Tuesday, October 26, 2010

T-shirt #299: Ghostbusters Costume

This shirt was picked out for me by my nephews (thanks, guys!), and I thought would be a good one for Halloween week. It is my second Ghostbusters shirt, so for all my Ghostbusters and ghost related stories you can check out that blog at:http://davestshirts.blogspot.com/2010/06/t-shirt-158-ghostbusters.html

Ghostbusters has many, many great scenes and great quotes, but here are some of my favorites:

[Inspecting Dana's refrigerator for paranormal activity]

Dr. Peter Venkman: Oh, my God. Look at all the junk food!


Winston Zeddemore: Ray, when someone asks you if you're a god, you say "YES"!


Dr. Peter Venkman: This city is headed for a disaster of biblical proportions.

Mayor: What do you mean, "biblical"?

Dr Ray Stantz: What he means is Old Testament, Mr. Mayor, real wrath of God type stuff.

Dr. Peter Venkman: Exactly.

Dr Ray Stantz: Fire and brimstone coming down from the skies! Rivers and seas boiling!

Dr. Egon Spengler: Forty years of darkness! Earthquakes, volcanoes...

Winston Zeddemore: The dead rising from the grave!

Dr. Peter Venkman: Human sacrifice, dogs and cats living together... mass hysteria!


Dr Ray Stantz: I think we'd better split up.

Dr. Egon Spengler: Good idea.

Dr. Peter Venkman: Yeah... we can do more damage that way.

Dr. Peter Venkman: We've been going about this all wrong. This Mr. Stay Puft's okay! He's a sailor, he's in New York; we get this guy laid, we won't have any trouble!


Dr. Egon Spengler: There's something very important I forgot to tell you.

Dr. Peter Venkman: What?

Dr. Egon Spengler: Don't cross the streams.

Dr. Peter Venkman: Why?

Dr. Egon Spengler: It would be bad.

Dr. Peter Venkman: I'm fuzzy on the whole good/bad thing. What do you mean, "bad"?

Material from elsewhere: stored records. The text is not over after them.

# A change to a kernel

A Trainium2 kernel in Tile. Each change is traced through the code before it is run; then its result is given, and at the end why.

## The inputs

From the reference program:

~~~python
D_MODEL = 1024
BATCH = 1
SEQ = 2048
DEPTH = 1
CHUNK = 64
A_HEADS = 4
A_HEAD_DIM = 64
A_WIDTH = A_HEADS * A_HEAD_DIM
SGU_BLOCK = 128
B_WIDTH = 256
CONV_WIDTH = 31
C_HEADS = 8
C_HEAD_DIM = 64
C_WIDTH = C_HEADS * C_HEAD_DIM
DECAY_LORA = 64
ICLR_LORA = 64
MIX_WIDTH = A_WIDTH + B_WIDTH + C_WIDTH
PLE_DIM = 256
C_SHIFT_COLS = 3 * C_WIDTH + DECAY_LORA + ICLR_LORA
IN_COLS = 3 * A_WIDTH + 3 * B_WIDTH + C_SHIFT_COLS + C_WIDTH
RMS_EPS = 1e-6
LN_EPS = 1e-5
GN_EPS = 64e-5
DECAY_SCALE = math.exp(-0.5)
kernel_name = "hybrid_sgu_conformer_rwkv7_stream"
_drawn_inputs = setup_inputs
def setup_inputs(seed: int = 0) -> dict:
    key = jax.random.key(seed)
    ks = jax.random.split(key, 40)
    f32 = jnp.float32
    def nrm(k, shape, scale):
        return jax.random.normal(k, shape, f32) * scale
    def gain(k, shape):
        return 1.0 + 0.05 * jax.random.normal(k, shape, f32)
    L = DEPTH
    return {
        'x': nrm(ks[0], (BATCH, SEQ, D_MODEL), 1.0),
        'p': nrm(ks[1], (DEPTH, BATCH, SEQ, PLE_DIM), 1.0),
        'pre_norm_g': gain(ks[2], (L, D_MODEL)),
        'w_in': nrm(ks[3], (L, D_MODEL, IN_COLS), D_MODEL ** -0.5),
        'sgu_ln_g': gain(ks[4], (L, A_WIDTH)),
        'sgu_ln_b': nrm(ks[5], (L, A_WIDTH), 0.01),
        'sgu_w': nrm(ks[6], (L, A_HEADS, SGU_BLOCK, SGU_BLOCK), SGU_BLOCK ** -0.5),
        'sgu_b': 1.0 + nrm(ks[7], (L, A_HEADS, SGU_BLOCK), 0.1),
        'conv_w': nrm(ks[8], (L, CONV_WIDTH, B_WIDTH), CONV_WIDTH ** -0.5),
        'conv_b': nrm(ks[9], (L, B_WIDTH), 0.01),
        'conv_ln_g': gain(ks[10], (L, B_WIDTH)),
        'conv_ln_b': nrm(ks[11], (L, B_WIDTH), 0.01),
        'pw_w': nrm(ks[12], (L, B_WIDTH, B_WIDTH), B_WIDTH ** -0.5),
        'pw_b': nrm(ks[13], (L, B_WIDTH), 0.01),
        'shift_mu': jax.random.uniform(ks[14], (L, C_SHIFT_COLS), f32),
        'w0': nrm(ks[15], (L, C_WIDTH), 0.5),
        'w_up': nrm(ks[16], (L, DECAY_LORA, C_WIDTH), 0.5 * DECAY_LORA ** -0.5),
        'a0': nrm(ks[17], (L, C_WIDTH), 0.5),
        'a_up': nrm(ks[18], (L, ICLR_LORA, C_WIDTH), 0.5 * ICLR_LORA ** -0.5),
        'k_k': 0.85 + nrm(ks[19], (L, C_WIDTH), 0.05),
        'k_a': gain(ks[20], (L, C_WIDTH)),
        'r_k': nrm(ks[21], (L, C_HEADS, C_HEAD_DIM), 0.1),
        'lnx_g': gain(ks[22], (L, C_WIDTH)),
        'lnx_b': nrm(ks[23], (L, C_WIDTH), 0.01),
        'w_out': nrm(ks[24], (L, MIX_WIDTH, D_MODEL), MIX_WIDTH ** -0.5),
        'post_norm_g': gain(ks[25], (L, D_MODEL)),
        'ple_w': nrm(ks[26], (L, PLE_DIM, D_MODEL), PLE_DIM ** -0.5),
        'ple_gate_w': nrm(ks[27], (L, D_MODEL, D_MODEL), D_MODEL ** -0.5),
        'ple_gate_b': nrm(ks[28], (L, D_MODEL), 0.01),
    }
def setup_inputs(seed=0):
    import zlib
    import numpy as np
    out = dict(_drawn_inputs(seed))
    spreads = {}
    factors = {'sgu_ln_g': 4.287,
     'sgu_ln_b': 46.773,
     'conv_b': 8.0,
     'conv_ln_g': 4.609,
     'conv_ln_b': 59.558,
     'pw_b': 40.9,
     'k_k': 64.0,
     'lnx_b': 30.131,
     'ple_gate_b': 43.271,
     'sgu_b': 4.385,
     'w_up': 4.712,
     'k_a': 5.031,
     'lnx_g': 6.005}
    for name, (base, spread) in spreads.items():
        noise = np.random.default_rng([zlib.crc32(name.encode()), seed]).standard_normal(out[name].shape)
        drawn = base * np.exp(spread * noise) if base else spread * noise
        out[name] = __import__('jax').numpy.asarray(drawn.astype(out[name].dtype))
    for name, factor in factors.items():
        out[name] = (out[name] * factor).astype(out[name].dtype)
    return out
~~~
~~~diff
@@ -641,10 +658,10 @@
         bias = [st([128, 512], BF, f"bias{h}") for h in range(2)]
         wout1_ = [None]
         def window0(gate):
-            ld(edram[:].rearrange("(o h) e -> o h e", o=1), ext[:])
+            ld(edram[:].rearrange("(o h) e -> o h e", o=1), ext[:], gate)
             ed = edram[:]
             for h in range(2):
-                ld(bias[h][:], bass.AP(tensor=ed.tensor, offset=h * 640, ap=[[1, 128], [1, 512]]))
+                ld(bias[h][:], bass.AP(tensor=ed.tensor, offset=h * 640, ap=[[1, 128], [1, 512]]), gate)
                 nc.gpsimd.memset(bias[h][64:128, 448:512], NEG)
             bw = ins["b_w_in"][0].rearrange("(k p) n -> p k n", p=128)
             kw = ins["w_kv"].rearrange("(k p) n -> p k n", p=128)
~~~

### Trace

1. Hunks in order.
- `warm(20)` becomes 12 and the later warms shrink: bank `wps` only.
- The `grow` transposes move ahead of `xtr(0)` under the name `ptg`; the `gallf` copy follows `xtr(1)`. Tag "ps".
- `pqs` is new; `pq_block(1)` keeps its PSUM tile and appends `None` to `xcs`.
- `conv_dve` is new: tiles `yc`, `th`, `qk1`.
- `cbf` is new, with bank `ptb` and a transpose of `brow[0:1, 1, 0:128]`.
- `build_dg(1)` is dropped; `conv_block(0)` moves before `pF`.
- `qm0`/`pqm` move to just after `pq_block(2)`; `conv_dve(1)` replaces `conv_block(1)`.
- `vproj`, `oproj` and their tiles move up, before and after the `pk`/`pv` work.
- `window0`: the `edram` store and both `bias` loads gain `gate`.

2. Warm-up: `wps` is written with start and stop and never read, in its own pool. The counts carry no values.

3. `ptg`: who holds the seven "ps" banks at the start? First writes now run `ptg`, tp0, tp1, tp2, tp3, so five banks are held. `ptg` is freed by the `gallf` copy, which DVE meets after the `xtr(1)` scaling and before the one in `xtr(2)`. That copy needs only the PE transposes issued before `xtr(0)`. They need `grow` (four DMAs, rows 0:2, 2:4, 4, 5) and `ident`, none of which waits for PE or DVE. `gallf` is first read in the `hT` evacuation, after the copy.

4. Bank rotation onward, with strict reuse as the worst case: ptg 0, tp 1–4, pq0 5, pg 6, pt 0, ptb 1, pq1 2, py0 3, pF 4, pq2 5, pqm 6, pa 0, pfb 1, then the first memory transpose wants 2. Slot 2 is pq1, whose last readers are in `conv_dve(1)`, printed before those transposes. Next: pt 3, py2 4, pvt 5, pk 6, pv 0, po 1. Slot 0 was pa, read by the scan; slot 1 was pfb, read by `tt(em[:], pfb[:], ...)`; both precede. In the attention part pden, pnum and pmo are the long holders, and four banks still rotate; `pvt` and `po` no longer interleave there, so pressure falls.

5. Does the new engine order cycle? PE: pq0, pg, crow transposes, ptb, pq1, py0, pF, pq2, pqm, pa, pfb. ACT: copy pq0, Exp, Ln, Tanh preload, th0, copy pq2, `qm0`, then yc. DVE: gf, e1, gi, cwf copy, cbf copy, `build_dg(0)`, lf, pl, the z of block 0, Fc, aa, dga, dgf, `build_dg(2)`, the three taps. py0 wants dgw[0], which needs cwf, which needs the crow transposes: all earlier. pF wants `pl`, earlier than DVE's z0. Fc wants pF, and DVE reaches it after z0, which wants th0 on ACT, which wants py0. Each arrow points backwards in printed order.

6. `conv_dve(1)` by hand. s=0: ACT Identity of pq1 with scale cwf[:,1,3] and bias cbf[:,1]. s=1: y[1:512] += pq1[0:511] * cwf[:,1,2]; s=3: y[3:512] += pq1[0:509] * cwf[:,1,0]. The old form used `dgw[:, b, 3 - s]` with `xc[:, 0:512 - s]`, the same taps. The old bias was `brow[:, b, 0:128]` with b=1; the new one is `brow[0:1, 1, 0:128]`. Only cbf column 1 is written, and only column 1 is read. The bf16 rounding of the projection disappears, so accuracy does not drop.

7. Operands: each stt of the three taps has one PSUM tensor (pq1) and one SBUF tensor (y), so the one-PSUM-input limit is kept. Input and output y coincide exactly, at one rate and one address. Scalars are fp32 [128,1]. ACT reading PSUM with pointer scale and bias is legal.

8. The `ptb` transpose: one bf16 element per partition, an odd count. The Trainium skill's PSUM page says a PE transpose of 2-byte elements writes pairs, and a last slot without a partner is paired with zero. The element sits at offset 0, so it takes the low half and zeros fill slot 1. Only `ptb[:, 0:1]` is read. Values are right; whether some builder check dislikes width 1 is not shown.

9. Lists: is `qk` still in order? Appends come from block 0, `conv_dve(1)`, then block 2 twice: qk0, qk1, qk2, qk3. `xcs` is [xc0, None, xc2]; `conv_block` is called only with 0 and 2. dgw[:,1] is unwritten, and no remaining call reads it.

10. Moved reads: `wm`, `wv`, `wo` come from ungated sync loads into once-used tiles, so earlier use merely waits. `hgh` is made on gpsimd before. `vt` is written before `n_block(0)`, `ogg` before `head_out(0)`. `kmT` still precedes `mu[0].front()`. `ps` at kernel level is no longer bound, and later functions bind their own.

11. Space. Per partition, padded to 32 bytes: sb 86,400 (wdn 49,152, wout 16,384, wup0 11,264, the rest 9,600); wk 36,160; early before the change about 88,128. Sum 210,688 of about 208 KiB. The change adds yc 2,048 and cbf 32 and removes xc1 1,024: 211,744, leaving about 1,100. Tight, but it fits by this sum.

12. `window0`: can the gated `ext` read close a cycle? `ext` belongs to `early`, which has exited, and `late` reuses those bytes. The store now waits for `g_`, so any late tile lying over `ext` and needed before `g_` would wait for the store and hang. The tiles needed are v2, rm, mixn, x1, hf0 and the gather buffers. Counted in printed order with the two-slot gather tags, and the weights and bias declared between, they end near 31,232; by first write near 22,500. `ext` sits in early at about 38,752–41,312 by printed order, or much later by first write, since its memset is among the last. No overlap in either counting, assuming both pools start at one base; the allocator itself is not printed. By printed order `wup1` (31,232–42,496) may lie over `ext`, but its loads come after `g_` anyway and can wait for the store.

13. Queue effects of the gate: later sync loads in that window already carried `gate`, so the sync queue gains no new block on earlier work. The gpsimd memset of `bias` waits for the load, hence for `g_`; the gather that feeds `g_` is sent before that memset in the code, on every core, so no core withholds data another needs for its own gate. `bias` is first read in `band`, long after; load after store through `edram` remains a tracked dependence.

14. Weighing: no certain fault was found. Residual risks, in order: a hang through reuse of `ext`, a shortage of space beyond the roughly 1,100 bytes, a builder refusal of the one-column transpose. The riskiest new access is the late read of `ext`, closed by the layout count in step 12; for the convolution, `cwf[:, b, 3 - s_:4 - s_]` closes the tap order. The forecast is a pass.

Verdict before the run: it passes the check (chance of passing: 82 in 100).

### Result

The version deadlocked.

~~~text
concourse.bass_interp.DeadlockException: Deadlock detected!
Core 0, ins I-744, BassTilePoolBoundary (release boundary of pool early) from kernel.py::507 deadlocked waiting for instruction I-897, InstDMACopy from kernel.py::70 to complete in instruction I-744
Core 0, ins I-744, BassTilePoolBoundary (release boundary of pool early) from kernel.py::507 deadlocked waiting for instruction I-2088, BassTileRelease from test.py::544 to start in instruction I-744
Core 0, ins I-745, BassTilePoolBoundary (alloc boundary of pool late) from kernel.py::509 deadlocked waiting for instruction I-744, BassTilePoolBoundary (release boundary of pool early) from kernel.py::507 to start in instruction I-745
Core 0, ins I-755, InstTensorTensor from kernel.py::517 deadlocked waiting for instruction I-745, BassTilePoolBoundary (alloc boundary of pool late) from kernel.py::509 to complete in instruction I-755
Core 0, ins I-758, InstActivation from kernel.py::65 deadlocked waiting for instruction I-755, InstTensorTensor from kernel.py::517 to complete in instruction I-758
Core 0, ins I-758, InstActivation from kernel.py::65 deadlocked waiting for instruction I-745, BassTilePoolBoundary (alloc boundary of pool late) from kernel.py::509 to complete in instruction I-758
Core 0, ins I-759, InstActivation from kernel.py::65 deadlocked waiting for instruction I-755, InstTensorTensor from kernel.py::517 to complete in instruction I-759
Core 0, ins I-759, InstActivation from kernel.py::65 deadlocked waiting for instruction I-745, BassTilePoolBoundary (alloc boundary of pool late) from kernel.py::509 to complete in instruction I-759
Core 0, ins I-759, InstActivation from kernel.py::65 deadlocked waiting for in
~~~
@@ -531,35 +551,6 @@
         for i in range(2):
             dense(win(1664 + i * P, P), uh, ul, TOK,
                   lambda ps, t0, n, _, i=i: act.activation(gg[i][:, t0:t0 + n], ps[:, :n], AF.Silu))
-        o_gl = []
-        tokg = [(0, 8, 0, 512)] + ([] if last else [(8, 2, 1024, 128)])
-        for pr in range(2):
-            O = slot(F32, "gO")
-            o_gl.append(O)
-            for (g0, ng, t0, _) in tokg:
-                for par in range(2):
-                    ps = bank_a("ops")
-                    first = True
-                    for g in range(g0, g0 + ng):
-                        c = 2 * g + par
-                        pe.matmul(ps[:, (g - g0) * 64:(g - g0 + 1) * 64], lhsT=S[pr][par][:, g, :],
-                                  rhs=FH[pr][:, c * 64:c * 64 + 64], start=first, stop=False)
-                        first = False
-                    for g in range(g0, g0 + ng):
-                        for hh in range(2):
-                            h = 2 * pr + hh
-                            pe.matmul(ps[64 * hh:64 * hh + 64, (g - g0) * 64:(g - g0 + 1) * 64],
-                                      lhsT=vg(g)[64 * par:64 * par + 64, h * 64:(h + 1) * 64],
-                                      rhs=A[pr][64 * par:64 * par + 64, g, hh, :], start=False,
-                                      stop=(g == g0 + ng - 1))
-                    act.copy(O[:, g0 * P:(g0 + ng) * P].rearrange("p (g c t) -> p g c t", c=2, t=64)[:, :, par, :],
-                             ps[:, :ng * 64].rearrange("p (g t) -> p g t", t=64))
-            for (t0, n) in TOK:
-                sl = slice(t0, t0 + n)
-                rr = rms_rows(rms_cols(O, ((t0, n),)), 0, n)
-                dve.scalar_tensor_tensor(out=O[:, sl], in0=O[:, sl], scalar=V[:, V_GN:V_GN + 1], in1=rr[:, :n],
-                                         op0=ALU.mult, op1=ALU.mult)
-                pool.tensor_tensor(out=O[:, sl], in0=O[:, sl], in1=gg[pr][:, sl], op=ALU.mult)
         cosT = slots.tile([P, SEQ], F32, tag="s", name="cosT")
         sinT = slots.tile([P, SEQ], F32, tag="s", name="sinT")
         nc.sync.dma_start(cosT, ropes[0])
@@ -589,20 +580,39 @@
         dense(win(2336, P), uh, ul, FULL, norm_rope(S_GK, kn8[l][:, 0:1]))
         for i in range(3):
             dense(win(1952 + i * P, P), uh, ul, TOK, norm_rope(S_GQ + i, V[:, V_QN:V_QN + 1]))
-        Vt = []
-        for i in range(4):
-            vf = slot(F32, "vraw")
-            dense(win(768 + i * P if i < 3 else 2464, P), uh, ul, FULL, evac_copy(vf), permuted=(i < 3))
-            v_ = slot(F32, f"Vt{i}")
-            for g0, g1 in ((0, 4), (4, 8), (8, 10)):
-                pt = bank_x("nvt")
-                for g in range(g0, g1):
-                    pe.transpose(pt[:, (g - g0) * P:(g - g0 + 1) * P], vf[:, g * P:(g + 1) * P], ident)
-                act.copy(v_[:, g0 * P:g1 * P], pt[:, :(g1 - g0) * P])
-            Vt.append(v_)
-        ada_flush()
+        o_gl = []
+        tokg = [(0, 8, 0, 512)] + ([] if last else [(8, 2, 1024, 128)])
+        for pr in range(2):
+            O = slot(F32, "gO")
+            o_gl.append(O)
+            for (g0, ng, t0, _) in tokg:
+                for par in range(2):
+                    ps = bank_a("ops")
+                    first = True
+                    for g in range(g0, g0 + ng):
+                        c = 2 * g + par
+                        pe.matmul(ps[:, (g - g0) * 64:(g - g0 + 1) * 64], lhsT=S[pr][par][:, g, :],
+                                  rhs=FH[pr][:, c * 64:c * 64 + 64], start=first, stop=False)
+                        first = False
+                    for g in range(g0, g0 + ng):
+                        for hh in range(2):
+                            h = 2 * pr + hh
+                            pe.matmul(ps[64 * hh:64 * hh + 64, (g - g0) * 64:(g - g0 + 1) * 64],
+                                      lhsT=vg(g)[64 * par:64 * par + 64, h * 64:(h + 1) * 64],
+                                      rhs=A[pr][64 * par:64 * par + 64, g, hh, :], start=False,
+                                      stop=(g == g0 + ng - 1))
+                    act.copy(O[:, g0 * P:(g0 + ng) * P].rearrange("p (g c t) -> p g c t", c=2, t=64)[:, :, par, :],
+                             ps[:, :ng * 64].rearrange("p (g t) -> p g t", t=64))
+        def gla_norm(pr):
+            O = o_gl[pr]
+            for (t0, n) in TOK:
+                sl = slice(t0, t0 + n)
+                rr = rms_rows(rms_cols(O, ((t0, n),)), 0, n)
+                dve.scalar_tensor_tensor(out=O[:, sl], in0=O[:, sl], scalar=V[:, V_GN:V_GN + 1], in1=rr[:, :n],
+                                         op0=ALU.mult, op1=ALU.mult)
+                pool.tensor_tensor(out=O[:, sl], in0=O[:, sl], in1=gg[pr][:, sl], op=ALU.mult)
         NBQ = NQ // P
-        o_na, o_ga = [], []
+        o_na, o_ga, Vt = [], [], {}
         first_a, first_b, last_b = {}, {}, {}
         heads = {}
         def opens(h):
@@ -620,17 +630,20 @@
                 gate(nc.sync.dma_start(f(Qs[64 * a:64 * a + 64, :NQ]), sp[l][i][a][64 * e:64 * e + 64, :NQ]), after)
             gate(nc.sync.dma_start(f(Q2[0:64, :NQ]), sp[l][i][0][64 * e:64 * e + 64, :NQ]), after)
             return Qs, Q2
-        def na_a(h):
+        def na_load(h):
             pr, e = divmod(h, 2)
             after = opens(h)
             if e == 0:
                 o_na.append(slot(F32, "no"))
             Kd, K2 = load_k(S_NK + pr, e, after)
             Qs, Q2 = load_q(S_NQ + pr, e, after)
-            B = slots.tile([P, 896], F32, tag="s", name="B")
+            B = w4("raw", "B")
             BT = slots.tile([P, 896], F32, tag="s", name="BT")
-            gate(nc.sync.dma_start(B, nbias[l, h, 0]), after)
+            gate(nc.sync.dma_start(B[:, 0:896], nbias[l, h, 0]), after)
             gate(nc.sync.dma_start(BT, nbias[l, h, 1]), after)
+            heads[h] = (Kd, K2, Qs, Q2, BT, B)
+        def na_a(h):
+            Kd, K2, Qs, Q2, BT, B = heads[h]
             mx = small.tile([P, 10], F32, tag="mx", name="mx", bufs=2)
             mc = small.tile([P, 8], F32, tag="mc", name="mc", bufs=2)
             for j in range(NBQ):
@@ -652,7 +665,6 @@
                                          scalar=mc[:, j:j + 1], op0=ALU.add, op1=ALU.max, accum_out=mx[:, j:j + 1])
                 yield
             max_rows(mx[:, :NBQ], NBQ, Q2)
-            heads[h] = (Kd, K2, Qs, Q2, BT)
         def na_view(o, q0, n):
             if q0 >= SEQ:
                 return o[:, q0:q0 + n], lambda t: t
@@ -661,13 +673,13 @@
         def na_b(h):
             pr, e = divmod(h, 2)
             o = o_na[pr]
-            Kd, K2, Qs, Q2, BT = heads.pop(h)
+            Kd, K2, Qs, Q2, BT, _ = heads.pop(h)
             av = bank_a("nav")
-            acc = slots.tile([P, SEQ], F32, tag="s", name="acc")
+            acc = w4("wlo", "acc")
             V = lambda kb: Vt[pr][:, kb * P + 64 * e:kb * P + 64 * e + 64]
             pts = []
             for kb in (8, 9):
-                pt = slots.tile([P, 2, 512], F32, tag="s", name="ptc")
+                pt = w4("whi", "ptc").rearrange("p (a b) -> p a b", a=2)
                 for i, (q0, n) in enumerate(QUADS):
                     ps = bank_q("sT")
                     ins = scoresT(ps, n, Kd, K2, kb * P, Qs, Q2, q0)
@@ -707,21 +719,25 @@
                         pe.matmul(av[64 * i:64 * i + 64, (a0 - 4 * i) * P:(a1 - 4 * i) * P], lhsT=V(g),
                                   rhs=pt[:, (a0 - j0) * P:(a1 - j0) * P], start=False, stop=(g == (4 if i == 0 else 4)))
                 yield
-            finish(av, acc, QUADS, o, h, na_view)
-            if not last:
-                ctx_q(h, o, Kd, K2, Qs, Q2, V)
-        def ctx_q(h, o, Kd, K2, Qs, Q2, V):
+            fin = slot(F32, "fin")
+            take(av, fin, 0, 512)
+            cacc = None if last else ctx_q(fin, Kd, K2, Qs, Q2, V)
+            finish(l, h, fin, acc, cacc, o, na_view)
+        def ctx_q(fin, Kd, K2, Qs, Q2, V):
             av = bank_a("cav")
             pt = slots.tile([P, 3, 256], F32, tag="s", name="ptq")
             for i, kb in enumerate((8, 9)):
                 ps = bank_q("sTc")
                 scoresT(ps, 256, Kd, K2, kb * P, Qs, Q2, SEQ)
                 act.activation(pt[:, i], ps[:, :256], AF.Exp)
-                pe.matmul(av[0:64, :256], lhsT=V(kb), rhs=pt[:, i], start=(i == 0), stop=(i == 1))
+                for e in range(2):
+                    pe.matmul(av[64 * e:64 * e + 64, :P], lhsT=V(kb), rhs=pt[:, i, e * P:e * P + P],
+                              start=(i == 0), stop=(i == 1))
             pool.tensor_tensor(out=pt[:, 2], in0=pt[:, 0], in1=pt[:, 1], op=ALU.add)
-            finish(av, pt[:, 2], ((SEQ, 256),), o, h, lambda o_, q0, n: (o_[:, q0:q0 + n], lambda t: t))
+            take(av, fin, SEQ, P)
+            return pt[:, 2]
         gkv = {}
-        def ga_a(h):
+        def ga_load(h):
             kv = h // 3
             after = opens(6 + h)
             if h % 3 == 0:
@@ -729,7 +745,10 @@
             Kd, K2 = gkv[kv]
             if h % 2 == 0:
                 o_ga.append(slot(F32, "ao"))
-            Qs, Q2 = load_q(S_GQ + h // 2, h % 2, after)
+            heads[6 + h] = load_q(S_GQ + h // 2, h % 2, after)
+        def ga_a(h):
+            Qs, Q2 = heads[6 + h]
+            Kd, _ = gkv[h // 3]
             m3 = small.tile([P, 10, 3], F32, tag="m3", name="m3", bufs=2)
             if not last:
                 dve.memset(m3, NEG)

Dr. Egon Spengler: Try to imagine all life as you know it stopping instantaneously and every molecule in your body exploding at the speed of light.

Dr Ray Stantz: Total protonic reversal.

Dr. Peter Venkman: Right. That's bad. Okay. All right. Important safety tip. Thanks, Egon


Dr Ray Stantz: Listen... do you smell something?


Dr. Peter Venkman: Alice, I'm going to ask you a couple of standard questions, okay? Have you or any of your family been diagnosed schizophrenic? Mentally incompetant?

Librarian Alice: My uncle thought he was Saint Jerome.

Dr. Peter Venkman: I'd call that a big yes. Uh, are you habitually using drugs? Stimulants? Alcohol?

Librarian Alice: No.

Dr. Peter Venkman: No, no. Just asking. Are you, Alice, menstruating right now?

Library Administrator: What's has that got to do with it?

Dr. Peter Venkman: Back off, man. I'm a scientist.


Janine Melnitz: Do you want some coffee, Mr. Tulley?

Louis: [to Egon] Do I?

Dr. Egon Spengler: Yes, have some.

Louis: [to Janine] Yes, have some.


Walter Peck: And may I see this storage facility?

Dr. Peter Venkman: No.

Walter Peck: And why not, Mr. Venkman?

Dr. Peter Venkman: Because you did not use the magic word.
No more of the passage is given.